«Piercing nei bagni e ai giardinetti: ora basta abusivi»

31 Marzo 2016

I professionisti abruzzesi fondano un’associazione E da domani al Palacongressi raduno nazionale dei tatuatori

PESCARA. Ci sono i ragazzi che comprano un ago in farmacia, un gioiello alle bancarelle e, con un po’ d’acqua ossigenata, si fanno il piercing nei bagni delle scuole o al parco. E ci sono anche i professionisti improvvisati, quelli che comprano materiale scadente su Internet e lavorano in casa senza materiali sterili. I risultati sono sempre gli stessi: si rischiano delle malattie e i professionisti improvvisati restano anche degli sconosciuti per il fisco. Per dare garanzie ai clienti e per combattere gli abusivi della professione è nata l’Apa, l’Associazione piercers abruzzesi.

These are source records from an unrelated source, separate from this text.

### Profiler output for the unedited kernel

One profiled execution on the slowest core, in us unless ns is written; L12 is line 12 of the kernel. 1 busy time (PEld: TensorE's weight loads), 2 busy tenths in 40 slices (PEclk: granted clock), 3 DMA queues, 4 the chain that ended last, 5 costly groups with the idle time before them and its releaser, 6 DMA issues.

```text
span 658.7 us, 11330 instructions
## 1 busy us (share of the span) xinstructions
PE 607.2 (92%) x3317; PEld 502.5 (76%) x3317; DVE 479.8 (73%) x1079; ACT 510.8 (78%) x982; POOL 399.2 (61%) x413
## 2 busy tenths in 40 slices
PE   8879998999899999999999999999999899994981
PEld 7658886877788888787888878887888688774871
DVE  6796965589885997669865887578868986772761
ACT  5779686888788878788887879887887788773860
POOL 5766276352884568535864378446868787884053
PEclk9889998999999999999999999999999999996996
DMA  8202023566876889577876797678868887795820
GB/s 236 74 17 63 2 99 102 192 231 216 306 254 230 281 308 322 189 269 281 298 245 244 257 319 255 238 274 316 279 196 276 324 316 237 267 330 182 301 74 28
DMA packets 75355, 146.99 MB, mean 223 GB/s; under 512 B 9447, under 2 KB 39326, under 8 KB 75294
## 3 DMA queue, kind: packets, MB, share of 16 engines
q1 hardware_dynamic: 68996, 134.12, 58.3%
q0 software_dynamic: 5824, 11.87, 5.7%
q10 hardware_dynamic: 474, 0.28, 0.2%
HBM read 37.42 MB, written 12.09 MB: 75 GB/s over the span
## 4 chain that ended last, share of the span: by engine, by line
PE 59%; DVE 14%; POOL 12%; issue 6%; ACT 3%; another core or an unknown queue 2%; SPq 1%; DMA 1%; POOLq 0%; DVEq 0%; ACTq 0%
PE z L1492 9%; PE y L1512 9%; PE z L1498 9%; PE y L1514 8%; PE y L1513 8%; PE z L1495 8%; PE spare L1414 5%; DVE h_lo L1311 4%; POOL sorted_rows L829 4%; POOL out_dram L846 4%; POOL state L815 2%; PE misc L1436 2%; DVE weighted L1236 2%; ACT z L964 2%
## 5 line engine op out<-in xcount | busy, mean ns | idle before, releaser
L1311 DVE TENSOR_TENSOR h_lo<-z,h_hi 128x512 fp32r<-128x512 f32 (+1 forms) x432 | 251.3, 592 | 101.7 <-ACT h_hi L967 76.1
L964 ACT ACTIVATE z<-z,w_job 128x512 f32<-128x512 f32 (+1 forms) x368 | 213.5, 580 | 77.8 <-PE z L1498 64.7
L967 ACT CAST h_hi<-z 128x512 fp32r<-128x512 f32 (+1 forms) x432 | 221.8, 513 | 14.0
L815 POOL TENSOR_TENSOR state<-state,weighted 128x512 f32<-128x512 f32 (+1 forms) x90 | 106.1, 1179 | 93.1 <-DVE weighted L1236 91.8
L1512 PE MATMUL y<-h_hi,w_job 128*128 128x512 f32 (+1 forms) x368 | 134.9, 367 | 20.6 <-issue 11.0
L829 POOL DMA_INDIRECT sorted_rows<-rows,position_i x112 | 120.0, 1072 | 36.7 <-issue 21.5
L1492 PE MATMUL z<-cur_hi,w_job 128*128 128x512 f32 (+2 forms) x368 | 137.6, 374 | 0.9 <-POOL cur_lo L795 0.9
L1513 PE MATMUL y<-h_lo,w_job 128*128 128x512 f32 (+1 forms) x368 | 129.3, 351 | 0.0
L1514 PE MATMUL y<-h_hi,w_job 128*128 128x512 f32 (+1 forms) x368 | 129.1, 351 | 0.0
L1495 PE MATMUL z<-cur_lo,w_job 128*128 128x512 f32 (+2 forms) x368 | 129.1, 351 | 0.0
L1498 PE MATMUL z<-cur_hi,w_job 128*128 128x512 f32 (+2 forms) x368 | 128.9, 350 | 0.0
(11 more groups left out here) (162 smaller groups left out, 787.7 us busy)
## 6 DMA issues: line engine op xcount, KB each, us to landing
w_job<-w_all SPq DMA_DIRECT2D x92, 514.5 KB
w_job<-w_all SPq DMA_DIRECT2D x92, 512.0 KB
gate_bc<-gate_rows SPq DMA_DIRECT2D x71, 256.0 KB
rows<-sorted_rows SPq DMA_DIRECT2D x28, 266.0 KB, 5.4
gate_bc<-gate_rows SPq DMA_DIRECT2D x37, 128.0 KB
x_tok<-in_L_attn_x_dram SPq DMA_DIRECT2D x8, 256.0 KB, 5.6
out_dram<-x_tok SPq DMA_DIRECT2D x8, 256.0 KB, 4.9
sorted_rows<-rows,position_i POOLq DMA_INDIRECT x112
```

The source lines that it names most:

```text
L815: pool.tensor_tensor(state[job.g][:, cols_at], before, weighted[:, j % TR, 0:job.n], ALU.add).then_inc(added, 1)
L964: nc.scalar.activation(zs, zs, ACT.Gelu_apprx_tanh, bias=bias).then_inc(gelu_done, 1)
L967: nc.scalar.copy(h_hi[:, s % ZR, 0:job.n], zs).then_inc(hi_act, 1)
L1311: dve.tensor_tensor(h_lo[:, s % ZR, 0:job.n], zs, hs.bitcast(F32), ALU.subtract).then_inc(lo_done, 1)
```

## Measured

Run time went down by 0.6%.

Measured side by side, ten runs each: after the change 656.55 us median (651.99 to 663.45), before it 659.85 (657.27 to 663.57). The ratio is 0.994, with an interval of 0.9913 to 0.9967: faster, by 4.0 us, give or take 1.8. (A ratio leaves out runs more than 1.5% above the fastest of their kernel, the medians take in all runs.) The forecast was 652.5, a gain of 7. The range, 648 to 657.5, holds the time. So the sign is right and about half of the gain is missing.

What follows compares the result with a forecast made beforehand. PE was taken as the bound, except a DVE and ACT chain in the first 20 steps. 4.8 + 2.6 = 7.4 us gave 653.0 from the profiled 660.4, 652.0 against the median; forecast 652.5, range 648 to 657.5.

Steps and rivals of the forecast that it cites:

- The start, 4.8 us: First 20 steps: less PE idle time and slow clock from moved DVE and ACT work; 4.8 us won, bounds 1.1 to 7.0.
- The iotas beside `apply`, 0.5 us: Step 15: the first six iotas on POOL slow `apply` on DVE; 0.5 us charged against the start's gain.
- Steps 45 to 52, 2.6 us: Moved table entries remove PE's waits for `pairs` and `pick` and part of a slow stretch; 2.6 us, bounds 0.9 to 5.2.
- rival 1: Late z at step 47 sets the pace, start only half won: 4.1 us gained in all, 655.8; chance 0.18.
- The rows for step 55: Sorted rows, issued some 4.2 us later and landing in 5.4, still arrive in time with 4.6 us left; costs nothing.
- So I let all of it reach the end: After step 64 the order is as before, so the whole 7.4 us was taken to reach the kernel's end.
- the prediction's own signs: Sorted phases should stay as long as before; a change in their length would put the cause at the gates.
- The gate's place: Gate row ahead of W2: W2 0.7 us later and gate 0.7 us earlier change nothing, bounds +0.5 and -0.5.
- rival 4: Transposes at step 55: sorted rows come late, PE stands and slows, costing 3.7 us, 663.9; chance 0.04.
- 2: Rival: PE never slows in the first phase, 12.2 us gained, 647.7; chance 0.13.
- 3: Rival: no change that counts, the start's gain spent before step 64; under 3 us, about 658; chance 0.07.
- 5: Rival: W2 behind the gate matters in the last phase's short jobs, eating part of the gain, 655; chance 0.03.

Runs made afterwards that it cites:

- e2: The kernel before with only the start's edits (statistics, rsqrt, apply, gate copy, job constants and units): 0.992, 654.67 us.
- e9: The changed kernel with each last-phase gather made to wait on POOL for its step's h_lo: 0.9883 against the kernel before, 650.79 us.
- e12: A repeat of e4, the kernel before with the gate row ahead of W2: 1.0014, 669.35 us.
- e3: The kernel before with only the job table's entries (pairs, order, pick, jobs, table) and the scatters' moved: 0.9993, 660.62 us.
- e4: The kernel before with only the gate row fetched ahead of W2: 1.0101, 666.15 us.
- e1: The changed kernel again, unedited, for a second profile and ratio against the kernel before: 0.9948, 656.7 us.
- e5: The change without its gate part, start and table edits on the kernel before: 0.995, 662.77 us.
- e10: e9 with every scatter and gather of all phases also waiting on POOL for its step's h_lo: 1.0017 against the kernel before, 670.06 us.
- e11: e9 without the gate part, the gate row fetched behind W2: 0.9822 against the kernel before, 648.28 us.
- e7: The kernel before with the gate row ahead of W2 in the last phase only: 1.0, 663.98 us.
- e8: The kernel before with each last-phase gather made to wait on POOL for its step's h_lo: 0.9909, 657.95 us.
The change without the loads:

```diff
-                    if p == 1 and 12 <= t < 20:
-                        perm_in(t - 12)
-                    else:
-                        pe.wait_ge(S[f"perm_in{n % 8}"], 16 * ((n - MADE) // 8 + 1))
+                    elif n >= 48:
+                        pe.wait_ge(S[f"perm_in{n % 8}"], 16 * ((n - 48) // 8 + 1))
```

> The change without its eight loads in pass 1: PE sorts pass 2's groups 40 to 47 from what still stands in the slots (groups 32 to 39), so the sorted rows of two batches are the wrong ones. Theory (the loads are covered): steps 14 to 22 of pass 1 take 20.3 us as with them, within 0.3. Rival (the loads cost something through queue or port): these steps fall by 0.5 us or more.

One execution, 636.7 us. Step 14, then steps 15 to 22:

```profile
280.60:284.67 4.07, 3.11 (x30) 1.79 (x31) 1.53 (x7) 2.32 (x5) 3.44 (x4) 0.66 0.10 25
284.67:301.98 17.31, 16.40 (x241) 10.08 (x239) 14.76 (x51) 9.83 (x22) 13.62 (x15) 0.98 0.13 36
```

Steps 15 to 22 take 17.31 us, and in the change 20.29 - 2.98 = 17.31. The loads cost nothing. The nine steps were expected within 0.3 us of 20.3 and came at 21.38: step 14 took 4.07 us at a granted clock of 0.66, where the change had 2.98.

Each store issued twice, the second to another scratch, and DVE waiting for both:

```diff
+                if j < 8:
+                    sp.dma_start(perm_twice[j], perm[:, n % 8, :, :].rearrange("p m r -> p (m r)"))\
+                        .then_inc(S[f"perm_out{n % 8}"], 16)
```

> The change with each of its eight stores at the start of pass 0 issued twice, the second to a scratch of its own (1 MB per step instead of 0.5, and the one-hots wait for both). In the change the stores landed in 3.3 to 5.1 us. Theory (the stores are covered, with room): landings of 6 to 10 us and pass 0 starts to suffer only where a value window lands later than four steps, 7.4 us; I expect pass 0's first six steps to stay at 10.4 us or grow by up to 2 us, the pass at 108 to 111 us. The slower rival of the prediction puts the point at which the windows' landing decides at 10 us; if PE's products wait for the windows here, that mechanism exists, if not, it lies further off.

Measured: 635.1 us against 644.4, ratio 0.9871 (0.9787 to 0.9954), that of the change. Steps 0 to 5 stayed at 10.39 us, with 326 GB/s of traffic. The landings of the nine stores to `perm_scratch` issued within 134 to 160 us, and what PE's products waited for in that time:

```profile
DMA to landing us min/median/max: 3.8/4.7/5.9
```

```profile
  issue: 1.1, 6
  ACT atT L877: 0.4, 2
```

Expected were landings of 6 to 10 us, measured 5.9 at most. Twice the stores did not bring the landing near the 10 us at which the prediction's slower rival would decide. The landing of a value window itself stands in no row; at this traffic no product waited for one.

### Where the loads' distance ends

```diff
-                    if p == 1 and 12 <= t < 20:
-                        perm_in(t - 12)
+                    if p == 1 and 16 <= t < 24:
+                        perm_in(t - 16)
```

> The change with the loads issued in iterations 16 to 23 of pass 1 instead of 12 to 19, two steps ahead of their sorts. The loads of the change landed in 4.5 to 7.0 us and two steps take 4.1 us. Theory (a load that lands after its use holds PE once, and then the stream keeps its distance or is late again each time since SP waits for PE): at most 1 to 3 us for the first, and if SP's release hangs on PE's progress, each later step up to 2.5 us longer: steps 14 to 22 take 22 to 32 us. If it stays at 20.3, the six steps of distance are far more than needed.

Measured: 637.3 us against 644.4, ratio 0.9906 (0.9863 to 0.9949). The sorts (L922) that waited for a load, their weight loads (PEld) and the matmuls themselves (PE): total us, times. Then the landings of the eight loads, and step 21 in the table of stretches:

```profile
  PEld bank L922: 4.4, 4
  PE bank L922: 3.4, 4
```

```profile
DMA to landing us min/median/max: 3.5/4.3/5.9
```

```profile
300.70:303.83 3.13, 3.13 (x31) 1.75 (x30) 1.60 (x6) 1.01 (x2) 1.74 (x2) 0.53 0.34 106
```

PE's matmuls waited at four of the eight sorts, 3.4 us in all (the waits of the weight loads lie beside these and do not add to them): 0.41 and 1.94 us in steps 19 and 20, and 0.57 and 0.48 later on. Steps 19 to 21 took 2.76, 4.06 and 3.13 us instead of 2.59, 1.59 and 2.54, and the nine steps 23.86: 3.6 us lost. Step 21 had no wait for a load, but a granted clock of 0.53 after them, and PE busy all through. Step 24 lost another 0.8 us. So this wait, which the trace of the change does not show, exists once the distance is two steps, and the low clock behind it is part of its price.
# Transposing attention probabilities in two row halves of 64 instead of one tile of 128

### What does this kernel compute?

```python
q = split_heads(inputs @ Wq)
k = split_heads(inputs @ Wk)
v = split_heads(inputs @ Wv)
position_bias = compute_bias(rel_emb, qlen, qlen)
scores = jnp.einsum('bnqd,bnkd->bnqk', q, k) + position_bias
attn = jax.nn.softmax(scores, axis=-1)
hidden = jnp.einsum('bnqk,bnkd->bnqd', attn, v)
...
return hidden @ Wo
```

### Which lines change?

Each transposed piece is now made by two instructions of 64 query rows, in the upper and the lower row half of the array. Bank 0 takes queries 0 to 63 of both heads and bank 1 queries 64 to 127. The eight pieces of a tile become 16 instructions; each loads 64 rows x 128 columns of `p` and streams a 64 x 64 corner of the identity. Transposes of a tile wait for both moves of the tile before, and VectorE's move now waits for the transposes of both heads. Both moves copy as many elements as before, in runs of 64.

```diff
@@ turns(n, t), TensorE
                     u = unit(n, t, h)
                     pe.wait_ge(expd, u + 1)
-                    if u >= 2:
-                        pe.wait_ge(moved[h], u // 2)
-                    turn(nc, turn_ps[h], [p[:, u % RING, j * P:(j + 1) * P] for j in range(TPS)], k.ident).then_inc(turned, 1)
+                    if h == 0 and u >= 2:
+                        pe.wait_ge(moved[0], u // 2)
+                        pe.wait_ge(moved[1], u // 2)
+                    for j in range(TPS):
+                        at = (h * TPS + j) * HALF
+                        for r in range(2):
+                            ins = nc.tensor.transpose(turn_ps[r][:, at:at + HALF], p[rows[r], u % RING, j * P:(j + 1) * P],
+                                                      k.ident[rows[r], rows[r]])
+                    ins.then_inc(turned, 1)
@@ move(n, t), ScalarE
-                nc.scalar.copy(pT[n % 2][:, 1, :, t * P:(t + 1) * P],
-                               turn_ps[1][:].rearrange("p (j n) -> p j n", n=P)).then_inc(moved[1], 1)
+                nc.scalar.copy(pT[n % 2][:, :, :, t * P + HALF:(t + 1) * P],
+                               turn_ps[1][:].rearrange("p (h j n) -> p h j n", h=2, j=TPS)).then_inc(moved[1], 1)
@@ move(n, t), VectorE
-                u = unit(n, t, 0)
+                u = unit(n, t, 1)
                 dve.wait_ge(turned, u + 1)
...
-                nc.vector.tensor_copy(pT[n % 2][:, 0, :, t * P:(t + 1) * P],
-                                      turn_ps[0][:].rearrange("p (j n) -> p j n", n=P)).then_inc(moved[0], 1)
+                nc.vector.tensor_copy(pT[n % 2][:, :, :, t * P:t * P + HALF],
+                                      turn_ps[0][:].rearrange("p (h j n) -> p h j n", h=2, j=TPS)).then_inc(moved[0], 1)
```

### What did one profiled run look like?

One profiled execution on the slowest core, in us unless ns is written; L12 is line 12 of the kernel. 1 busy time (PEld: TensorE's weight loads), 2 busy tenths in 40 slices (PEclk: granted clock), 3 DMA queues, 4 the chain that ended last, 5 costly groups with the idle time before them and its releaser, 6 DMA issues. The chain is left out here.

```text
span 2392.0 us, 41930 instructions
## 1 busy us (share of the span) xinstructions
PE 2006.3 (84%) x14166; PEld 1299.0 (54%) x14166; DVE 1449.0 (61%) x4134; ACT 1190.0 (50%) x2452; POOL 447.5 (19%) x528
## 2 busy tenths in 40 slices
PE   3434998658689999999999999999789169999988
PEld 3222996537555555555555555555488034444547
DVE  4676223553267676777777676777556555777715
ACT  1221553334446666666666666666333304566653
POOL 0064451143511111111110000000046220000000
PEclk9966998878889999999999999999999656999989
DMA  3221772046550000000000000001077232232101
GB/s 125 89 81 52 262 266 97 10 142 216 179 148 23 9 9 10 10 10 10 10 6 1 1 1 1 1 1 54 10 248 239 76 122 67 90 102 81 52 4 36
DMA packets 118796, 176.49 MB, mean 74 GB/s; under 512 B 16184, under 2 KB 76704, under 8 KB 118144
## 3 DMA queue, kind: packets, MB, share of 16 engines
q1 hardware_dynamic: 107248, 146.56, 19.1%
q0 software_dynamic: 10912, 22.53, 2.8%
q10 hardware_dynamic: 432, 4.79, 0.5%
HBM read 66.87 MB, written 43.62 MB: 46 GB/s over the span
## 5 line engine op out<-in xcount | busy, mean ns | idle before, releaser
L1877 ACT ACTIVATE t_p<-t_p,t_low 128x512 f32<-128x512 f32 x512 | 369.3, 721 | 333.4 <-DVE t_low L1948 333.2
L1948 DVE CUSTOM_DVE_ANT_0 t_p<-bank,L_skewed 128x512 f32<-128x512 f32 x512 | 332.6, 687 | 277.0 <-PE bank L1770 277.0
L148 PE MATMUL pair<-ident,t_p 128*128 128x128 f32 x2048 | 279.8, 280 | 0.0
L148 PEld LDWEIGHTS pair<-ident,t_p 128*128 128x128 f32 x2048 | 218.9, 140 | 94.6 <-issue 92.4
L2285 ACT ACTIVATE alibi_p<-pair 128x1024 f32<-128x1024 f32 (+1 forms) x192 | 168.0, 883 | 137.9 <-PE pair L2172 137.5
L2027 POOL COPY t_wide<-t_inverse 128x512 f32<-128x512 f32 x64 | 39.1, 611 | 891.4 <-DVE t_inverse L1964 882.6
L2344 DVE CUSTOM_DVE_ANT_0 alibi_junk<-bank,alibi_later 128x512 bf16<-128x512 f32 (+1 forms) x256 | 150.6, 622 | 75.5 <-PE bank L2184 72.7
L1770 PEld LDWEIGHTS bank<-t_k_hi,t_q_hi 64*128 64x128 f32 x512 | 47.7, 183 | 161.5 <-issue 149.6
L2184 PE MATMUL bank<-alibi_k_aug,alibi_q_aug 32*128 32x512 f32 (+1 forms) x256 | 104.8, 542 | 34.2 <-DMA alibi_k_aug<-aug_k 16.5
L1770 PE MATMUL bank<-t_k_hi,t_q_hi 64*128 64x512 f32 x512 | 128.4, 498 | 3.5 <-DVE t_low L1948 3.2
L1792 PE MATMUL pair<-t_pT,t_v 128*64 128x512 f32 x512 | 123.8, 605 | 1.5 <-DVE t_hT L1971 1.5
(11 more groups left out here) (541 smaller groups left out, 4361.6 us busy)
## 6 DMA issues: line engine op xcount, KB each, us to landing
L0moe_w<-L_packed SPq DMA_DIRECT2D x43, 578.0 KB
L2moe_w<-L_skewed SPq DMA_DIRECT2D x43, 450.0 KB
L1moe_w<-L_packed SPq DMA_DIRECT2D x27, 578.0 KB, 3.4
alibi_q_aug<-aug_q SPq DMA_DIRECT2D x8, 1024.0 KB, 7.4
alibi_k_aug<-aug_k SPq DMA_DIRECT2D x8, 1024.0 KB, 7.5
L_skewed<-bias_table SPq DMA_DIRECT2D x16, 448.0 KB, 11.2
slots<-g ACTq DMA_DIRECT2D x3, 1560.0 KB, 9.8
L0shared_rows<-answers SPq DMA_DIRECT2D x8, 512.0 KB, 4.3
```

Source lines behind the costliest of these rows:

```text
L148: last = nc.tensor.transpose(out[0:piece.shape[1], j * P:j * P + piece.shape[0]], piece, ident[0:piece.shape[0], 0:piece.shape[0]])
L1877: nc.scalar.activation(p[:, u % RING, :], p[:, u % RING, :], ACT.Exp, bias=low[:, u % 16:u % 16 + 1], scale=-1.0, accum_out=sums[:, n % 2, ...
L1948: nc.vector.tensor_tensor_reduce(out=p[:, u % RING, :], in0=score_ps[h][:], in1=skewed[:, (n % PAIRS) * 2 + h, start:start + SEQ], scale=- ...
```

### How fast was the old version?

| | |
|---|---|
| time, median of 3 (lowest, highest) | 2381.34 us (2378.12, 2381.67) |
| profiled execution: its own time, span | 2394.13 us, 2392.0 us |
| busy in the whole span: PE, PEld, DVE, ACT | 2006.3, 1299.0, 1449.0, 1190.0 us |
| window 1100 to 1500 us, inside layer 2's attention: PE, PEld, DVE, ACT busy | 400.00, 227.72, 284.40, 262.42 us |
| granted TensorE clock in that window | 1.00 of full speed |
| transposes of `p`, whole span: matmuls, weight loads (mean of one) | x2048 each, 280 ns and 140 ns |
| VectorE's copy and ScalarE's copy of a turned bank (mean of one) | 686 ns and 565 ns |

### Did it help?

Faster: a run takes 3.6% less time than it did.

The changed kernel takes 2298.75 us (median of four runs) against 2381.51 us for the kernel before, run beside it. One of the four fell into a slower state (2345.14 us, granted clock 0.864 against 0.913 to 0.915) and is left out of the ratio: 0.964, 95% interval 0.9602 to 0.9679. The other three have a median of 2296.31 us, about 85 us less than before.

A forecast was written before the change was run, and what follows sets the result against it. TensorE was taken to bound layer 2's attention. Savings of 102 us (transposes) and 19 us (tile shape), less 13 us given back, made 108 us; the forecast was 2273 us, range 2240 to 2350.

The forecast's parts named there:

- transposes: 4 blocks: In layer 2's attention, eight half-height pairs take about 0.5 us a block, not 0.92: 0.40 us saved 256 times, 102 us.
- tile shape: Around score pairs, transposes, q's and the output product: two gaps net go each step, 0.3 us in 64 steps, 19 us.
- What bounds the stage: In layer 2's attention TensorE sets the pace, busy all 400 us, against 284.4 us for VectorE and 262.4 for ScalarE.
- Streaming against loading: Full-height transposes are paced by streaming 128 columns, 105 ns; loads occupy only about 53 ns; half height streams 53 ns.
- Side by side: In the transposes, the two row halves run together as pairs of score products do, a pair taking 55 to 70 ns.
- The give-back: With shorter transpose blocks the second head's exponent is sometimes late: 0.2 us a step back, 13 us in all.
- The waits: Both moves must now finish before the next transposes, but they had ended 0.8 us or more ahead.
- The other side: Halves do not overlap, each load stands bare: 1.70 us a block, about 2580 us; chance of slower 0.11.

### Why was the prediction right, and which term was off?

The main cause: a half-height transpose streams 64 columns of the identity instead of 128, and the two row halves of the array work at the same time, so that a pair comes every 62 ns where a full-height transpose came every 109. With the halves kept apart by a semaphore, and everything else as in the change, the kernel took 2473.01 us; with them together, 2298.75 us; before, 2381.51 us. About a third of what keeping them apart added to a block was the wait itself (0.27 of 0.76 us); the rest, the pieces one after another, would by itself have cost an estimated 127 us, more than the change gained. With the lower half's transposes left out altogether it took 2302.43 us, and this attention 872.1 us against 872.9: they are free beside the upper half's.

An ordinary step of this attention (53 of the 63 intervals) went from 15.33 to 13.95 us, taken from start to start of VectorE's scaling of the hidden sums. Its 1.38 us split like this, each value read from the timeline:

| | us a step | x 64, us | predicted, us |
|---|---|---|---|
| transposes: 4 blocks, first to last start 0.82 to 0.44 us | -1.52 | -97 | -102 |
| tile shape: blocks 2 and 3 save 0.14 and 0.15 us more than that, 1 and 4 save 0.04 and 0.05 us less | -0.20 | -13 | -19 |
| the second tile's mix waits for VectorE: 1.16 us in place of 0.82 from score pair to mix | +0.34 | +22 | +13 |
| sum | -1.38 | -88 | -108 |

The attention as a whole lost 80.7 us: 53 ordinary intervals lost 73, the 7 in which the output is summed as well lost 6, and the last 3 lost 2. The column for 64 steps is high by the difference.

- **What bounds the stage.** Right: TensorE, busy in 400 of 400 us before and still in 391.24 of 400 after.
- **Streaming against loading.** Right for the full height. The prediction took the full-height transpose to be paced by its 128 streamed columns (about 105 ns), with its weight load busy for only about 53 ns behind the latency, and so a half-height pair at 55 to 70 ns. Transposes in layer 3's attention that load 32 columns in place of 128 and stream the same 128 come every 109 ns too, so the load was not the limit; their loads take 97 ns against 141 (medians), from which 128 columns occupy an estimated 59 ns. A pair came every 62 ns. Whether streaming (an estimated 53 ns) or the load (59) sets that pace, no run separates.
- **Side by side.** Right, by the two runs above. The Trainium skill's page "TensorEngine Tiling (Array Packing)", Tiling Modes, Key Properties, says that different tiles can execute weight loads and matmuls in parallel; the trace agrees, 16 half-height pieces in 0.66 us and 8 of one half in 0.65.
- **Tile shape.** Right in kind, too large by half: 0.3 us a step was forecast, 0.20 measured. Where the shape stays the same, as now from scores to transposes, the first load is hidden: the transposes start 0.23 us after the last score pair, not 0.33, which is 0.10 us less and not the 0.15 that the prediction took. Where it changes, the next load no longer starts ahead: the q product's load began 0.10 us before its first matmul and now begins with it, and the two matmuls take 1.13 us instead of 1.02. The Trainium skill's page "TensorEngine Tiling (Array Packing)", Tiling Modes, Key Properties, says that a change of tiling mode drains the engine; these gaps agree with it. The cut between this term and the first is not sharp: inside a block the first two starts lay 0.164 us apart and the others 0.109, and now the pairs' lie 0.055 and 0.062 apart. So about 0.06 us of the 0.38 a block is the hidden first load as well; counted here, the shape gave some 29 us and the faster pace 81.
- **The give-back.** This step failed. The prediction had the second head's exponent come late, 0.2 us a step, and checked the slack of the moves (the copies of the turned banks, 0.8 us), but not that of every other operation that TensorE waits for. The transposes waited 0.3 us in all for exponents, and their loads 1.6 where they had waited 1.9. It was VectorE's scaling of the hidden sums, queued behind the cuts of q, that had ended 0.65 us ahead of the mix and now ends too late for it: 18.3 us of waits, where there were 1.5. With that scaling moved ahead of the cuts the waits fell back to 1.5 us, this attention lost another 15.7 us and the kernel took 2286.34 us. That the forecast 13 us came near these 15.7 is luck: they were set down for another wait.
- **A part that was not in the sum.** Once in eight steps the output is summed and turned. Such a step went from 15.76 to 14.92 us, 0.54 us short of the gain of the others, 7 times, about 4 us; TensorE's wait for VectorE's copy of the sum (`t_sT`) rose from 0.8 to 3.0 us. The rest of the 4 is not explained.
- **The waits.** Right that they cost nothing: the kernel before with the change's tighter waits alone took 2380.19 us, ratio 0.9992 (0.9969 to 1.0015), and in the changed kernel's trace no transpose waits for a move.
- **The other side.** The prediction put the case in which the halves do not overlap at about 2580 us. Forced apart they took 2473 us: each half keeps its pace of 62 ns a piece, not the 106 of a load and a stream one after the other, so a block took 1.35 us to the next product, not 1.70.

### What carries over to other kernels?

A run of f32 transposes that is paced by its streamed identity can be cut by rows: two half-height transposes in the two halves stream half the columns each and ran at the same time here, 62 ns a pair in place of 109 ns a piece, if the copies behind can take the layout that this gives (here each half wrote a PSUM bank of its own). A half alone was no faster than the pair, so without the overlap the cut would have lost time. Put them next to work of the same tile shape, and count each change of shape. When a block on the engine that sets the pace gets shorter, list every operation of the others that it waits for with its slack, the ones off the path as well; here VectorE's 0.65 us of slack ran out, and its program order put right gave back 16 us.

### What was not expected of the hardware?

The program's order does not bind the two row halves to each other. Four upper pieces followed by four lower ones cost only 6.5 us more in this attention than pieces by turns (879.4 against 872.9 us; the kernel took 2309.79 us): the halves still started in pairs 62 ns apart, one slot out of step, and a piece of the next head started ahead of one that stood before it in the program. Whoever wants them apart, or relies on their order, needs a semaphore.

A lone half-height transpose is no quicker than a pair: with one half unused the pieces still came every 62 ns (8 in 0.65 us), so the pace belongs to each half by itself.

Il presidente è Paolo Pisciotti, uno che fa piercing da 10 anni al Central studio di via Fabrizi: «Noi siamo un po’ artigiani, un po’ liberi professionisti, un po’ paramedici, ma è necessario mettere ordine nel settore». Un settore che, insieme ai tatuaggi, non conosce crisi: il mercato cresce del 300 per cento all’anno, dice Pisciotti. E c’è da credergli: basta guardarsi intorno.

«L’associazione nasce per l’esigenza di affermare una dimensione erroneamente assimilata al mondo dell’estetica. Tatuaggio e piercing», spiega Pisciotti, «hanno un mondo ampissimo anche in Abruzzo, ma a frenare la crescita di questo mondo è proprio questa indefinitezza di ruoli e la tendenza a identificare il mestiere del piercing con quello di parrucchieri ed estetisti. Non è così: il piercer è diverso sia per competenze che per rischi da considerare. Per fare questo lavoro in modo corretto ci vogliono conoscenza e professionalità». Per Pisciotti, se finora non sono capitati incidenti «questi potrebbero arrivare se questa tecnica prendesse ancora più piede in ambienti senza controllo, come accade, ad esempio nelle scuole e nei parchi. Con l’Apa nasce la figura del piercer che è un professionista e ha una competenza e una responsabilità precise, che assicurano anche oltre le ore lavorative il controllo anche sanitario sul lavoro fatto, che garantiscono la qualità dei materiali scelti affinché non ci siano risvolti negativi». I vice presidenti Apa sono Fabiola Paluzzi e Vincenzo Di Carlo. Del direttivo fanno parte anche Pierpaolo Bracciale (segretario) e Diego Vicino (tesoriere). La prima uscita dell’Apa sarà all’East Coast Tattoo Convention, il raduno nazionale di tatuatori in programma da domani al 3 aprile al Palacongressi di Montesilvano: «Ci saranno dei banchetti per raccogliere adesioni», dice Pisciotti.

Andrea Borrone è l’avvocato dell’associazione: è stato lui a mettere a punto un documento prestampato da compilare e mandare ai carabinieri del Nas nel caso di scoperta di un abusivo. «È necessario combattere l’abusivismo attraverso un ponte con le forze dell’ordine, come i Nas, affinché chi fa un tatuaggio o un piercing abbia la garanzia di non incorrere in brutte avventure». E l’Apa richiama all’attenzione anche i genitori: «Tecnicamente anche forare le orecchie è un piercing», spiega la vice presidente Paluzzi, da 5 anni piercer nello studio Free Hand Factory di Mosciano Sant’Angelo e collaboratrice con altri studi di Pescara e Riccione, «ma farlo in oreficeria e con la pistola è sbagliato perché così si corre il rischio di distruggere i tessuti. Da noi, invece, non c’è foro senza sterilizzazione e tutto è certificato».

Testimonial dell’associazione è l’assessore alla Cultura Giovanni Di Iacovo: «Il piercing da fenomeno è diventato una realtà che produce lavoro per una fetta sempre più ampia di giovani e professionisti, è ormai diventata un’attività di massa e questa esplosione genera confusione, allarmi e disorientamento. La body art è un fenomeno culturale che appartiene alla nostra città. È bene che sia un’attività sicura, tutelata e che chi vi si accosta, sia per fruirne da utente che per praticarla, deve farlo con la consapevolezza necessaria e nel pieno rispetto di regole che vanno dalla burocrazia alla sanità e igiene. È dunque un bene che sia nata l’Apa che chiede un pieno riconoscimento di ruoli e normative».